Some notes concerning preconditioning of linear parabolic optimal control problems
Luise Blank
TL;DR
This work analyzes conditioning in linear parabolic PDE-constrained optimization with Neumann boundaries and end-time tracking. It proves mesh-independent conditioning for the reduced system under implicit $dG(0)$ time discretization and conforming spatial FE, and develops a Greif–Schötzau-based preconditioner for the all-at-once saddle-point system that yields spectrally clustered, discretization-insensitive behavior. Numerical experiments in multiple space dimensions validate the theoretical bounds and demonstrate robust, low iteration counts for both reduced and all-at-once formulations.

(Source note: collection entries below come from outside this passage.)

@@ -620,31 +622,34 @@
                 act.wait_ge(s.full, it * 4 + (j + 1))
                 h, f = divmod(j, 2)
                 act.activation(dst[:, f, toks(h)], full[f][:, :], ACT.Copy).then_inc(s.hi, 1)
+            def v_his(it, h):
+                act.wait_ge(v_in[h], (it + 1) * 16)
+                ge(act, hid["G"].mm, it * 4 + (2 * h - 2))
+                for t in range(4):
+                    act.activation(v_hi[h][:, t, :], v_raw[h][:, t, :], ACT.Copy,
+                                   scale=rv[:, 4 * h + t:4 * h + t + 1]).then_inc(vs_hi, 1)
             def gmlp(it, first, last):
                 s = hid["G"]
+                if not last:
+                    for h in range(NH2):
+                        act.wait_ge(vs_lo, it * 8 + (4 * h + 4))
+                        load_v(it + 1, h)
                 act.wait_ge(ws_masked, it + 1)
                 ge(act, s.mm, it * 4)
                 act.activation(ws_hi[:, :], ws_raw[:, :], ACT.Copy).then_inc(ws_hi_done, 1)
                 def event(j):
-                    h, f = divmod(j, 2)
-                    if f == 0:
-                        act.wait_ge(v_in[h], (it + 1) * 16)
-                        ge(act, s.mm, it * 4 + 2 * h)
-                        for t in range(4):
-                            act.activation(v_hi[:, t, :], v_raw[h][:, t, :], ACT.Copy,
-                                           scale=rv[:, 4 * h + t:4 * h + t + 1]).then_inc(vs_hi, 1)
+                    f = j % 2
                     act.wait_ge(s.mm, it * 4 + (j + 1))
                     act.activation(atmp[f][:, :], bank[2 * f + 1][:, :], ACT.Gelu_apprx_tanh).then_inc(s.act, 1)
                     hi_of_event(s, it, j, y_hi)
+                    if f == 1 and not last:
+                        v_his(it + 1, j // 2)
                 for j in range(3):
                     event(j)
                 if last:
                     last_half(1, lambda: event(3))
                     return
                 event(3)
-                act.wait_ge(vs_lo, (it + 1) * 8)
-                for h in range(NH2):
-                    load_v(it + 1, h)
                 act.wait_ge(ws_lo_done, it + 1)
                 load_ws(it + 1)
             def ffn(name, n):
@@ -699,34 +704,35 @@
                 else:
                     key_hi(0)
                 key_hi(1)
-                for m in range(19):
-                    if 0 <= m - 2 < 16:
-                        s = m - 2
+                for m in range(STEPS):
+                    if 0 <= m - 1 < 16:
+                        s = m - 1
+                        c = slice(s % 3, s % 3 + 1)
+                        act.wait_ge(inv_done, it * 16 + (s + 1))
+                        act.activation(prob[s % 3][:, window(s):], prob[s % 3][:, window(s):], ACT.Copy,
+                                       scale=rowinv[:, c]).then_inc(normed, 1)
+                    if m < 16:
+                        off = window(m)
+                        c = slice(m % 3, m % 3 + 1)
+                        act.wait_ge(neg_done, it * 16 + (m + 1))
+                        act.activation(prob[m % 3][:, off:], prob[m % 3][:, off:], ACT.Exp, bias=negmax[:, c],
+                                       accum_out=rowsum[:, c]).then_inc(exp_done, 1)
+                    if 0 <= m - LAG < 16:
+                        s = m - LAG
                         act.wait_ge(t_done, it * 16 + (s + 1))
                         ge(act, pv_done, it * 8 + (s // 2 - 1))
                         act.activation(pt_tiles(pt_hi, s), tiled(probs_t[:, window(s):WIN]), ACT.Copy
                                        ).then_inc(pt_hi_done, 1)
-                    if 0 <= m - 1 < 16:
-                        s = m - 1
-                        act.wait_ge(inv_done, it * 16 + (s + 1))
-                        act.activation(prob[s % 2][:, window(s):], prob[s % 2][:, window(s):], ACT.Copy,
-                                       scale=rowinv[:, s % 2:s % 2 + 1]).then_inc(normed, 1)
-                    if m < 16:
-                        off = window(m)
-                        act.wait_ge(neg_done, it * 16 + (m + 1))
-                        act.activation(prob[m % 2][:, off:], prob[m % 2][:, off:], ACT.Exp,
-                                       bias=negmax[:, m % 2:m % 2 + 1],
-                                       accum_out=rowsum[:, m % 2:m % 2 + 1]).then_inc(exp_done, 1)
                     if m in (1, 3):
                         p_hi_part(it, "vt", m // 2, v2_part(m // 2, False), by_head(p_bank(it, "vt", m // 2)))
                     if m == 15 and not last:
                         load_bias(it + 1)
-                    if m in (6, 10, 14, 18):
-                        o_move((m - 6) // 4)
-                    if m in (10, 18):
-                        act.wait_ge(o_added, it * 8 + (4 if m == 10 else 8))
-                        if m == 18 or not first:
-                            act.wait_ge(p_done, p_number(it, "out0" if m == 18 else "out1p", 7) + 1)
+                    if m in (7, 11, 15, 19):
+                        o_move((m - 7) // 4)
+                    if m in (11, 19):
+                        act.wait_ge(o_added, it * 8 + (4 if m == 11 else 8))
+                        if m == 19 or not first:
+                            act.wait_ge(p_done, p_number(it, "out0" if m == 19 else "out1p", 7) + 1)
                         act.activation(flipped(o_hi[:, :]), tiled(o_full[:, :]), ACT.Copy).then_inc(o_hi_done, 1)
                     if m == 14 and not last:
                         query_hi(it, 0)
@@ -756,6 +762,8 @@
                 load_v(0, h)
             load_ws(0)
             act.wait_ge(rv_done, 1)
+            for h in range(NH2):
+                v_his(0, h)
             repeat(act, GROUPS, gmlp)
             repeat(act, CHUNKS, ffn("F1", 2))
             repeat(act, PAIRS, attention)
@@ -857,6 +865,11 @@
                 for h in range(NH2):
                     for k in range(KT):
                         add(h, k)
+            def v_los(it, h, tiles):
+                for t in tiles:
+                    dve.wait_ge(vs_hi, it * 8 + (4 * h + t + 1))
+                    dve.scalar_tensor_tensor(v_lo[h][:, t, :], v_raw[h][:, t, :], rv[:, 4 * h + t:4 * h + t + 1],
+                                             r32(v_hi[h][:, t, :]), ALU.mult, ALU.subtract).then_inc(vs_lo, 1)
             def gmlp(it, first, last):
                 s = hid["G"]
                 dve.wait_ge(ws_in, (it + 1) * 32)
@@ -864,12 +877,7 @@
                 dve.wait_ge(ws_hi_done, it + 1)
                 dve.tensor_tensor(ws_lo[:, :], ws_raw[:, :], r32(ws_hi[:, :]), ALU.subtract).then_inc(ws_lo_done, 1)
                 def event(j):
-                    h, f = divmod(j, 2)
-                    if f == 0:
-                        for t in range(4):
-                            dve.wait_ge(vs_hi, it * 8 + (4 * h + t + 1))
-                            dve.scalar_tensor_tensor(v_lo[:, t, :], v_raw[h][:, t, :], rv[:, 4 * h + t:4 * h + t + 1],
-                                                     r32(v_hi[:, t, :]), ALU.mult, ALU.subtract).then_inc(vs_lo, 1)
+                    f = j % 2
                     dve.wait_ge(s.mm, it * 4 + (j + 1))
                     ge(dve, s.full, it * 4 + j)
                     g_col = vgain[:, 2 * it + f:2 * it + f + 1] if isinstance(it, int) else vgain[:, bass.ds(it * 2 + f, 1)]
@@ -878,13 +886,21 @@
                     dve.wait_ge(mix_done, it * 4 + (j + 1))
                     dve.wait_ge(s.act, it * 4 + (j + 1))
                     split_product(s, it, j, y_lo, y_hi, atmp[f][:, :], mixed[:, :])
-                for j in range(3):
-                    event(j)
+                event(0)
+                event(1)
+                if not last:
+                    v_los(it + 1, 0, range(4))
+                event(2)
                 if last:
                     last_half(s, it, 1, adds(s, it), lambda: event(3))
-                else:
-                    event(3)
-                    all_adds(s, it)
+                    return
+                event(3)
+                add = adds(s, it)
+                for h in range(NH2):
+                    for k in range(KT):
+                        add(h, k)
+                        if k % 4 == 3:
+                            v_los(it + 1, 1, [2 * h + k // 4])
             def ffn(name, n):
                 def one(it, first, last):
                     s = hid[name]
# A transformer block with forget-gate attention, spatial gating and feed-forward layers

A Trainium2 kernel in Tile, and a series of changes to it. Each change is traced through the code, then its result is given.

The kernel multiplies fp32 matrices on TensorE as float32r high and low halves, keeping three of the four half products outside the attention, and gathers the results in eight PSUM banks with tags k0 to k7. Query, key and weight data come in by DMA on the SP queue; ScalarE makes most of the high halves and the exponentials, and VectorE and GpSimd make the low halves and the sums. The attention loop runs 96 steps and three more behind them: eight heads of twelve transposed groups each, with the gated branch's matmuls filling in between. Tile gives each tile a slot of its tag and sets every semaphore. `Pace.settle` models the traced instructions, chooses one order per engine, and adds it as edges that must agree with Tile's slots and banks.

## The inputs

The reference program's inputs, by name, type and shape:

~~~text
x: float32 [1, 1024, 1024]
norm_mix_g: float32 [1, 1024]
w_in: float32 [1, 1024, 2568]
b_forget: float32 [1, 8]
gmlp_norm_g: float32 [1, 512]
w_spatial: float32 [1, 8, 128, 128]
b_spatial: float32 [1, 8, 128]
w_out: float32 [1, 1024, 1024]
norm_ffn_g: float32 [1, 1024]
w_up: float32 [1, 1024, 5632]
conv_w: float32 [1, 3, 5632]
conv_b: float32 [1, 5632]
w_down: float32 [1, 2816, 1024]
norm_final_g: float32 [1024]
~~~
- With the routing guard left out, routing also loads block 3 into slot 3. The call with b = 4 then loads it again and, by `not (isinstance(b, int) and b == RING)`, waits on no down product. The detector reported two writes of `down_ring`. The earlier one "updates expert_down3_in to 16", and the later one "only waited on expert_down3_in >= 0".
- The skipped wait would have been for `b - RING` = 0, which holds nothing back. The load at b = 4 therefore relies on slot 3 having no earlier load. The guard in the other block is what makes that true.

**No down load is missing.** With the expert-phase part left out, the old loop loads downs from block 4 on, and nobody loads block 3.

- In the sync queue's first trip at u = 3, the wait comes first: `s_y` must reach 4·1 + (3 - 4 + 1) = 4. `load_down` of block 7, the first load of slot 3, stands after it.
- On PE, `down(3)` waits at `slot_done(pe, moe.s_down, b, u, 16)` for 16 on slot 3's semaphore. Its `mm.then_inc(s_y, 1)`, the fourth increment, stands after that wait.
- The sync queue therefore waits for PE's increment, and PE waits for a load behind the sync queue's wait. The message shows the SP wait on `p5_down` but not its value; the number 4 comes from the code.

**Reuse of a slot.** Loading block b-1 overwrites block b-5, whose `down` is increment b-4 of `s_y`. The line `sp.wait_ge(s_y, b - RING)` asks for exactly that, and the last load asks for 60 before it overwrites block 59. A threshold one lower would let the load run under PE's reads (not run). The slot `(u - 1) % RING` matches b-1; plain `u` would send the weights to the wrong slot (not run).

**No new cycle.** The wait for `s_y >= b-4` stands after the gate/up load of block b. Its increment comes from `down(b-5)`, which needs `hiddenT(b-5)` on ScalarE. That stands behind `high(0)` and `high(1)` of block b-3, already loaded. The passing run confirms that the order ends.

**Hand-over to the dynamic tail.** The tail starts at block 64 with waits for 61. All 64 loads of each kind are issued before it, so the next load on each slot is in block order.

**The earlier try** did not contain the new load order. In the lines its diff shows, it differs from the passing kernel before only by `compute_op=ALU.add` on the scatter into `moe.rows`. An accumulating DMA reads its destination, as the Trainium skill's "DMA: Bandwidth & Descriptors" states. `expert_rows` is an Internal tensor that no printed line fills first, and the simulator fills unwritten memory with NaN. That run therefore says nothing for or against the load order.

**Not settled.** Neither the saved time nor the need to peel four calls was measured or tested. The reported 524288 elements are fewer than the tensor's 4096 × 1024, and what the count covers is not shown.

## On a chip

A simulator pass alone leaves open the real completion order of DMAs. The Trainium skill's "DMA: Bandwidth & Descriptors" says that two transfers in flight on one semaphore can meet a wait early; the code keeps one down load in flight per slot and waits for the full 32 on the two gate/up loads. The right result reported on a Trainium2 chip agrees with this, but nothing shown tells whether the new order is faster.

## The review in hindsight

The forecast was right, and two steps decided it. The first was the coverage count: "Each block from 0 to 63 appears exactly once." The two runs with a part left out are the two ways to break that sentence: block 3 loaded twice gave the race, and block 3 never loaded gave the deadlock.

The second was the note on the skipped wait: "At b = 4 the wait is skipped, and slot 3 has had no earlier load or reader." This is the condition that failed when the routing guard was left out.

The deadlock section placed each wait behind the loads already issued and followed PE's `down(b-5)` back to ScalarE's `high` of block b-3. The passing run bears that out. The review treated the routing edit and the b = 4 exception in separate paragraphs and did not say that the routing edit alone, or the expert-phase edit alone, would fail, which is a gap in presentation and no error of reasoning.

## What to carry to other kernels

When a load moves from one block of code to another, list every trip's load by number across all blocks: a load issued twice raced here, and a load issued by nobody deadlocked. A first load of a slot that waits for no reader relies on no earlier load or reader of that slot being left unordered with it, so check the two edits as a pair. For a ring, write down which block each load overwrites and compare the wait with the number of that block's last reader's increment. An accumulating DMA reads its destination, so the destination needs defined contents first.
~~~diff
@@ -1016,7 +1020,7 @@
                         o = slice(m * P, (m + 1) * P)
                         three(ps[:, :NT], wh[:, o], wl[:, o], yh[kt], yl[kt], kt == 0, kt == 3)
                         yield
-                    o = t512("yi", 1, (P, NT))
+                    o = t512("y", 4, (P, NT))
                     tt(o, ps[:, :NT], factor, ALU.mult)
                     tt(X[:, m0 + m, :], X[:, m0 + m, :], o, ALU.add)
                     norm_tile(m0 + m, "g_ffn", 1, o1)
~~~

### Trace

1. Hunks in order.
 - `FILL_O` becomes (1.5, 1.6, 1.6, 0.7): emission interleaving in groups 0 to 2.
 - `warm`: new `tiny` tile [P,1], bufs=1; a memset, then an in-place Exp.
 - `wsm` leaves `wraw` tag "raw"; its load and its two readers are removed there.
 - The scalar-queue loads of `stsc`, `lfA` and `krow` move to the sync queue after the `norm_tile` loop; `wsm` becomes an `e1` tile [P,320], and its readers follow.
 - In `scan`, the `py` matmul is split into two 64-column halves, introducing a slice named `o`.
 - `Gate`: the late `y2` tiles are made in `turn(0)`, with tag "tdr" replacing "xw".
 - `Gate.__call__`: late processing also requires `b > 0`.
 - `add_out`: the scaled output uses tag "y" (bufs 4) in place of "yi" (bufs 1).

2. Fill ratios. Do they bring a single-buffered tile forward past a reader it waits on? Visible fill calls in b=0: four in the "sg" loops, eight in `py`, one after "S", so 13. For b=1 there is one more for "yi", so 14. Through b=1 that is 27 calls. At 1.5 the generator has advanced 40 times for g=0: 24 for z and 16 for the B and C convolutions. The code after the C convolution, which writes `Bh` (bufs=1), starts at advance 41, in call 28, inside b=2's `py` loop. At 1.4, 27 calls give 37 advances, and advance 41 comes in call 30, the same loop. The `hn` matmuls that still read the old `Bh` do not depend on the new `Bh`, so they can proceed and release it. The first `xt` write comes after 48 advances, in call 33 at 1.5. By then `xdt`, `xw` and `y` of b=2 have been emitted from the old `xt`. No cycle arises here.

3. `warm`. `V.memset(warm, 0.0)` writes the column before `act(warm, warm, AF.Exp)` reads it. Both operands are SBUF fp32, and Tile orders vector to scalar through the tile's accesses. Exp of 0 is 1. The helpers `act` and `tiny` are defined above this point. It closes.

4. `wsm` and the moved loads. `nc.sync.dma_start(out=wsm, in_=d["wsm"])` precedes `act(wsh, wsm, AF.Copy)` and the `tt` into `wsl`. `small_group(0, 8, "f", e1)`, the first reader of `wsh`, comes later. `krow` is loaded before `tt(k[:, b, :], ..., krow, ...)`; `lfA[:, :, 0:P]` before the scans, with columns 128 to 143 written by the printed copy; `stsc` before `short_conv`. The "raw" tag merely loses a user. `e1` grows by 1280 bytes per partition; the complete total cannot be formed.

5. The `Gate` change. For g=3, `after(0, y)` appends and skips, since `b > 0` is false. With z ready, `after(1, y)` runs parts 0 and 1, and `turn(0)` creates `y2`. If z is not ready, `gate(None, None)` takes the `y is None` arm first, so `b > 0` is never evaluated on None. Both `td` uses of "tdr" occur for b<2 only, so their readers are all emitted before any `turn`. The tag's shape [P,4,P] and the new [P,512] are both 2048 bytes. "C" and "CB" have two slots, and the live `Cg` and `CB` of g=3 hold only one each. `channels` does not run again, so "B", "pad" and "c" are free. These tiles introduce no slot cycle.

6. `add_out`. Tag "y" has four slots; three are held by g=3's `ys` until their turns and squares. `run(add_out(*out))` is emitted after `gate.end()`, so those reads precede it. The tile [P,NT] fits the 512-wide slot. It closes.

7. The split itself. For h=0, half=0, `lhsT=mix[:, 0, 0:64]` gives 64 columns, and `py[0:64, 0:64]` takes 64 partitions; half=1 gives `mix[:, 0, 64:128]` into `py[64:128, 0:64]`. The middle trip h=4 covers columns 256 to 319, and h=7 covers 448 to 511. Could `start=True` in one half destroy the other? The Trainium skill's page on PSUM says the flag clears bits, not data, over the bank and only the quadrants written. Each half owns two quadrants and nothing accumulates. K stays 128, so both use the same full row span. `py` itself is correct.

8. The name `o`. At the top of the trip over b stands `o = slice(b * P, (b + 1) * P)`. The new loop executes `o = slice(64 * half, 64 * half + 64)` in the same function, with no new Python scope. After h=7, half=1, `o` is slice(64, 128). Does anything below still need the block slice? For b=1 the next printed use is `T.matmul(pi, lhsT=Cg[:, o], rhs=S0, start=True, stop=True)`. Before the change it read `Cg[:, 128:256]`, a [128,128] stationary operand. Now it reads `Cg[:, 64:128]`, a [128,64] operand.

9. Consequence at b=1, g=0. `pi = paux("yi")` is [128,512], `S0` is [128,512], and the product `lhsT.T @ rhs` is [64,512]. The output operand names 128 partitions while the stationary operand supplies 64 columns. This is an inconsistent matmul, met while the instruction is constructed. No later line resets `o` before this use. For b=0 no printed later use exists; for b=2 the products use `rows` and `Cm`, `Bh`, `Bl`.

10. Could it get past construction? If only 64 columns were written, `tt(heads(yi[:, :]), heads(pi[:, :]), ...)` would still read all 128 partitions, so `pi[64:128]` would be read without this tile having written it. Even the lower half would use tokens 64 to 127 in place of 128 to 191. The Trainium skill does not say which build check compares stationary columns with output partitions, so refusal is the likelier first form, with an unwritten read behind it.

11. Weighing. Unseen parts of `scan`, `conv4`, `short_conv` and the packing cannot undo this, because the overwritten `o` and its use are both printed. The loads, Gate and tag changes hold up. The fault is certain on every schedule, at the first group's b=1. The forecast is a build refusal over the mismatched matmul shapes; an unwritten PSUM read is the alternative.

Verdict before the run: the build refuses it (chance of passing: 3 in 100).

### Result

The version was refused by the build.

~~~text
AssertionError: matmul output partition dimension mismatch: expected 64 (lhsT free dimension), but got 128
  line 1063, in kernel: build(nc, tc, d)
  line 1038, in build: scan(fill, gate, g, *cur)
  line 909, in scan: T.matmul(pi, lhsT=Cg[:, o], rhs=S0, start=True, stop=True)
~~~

The results provide practical preconditioning strategies for fast solvers in PDE-constrained parabolic optimization and clarify a trade-off between reduced and full-system approaches.
Abstract
In this paper we study the conditioning of optimal control problems constrained by linear parabolic equations with Neumann boundary conditions. While we concentrate on a given end-time target function the results hold also when the target function is given over the whole time horizon. When implicit time discretization and conforming finite elements in space are employed we show that the reduced problem formulation has condition numbers which are bounded independently of the discretization level in arbitrary space dimension. In addition we propose for the all-at-once approach, i.e. for the first-order conditions of the unreduced system a preconditioner based on work by Greif and Schötzau, which provides also bounds on the eigenvalue distribution independently of the discretization level. Numerical experiments demonstrate the obtained results and the efficiency of the suggested preconditioners.